Mushrif Park (حديقة مشرف, aka Mushrif National Park) is a family-oriented park in Dubai, United Arab Emirates. It is located in the eastern part of the city (near the suburb of Al Khawaneej), about 16 km (10 mi) from the traditional center of Dubai. The park was created in 1982 by Dubai Municipality and was widely expanded and refurbished in 1989. Facilities include a swimming pool, a bicycle track, electronic games, football fields, theater screenings, excursion and barbeque services.

The park has 13 models of traditional houses in styles from around the world, forming a small "International Village". There is also an Adventura Parks adventure course in the trees, including a zipline. There is a botanical garden where bird watching is possible. The Dubai Crocodile Park zoo is located in the south of the park. There is also a 10-km hiking trail.
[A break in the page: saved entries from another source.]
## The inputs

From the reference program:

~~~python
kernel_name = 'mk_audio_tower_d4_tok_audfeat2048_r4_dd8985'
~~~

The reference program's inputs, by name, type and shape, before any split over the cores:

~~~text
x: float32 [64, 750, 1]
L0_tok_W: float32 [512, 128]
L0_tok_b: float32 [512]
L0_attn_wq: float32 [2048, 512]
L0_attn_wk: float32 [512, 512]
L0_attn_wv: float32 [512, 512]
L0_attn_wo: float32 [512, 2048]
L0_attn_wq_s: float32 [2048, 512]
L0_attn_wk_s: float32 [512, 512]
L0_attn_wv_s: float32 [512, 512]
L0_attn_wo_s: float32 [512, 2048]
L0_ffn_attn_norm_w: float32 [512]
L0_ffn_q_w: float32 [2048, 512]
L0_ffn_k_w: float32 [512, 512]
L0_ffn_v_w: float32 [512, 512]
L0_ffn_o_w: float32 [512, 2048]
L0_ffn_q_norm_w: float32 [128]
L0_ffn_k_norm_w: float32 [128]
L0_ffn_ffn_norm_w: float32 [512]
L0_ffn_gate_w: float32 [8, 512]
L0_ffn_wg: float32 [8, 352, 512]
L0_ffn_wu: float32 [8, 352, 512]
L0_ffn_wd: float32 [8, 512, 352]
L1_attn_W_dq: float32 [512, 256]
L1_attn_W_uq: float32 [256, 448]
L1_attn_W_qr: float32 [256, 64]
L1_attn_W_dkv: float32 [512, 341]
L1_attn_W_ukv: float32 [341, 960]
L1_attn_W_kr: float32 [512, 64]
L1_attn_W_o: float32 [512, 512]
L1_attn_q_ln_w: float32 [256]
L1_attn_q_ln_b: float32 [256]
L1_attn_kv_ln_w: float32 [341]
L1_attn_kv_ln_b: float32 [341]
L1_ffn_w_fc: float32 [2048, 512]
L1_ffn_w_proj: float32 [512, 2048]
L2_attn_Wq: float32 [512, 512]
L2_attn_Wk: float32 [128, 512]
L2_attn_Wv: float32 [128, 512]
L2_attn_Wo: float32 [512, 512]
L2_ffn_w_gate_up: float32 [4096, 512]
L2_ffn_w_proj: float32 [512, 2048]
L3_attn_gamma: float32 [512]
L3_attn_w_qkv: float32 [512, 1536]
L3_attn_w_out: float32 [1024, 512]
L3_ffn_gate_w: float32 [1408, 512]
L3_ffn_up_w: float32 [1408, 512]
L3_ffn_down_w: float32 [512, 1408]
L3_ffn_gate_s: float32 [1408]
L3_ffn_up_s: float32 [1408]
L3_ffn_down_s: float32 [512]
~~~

The entry fee to Mushrif Park is 10 dirhams per car. The park is open daily from 8:00 AM to 11:00 PM.

To the north is Al Mizhar 2, to the east is Al Khawaneej, to the south is Al Warqa 4, and to the west is Mirdif. The park is located near Dubai International Airport, which has promoted the hobby of aircraft spotting in the region. Close to the park is Mushrif Village in Mirdif.

The area is also known as Al Musrif or Al Mushraif.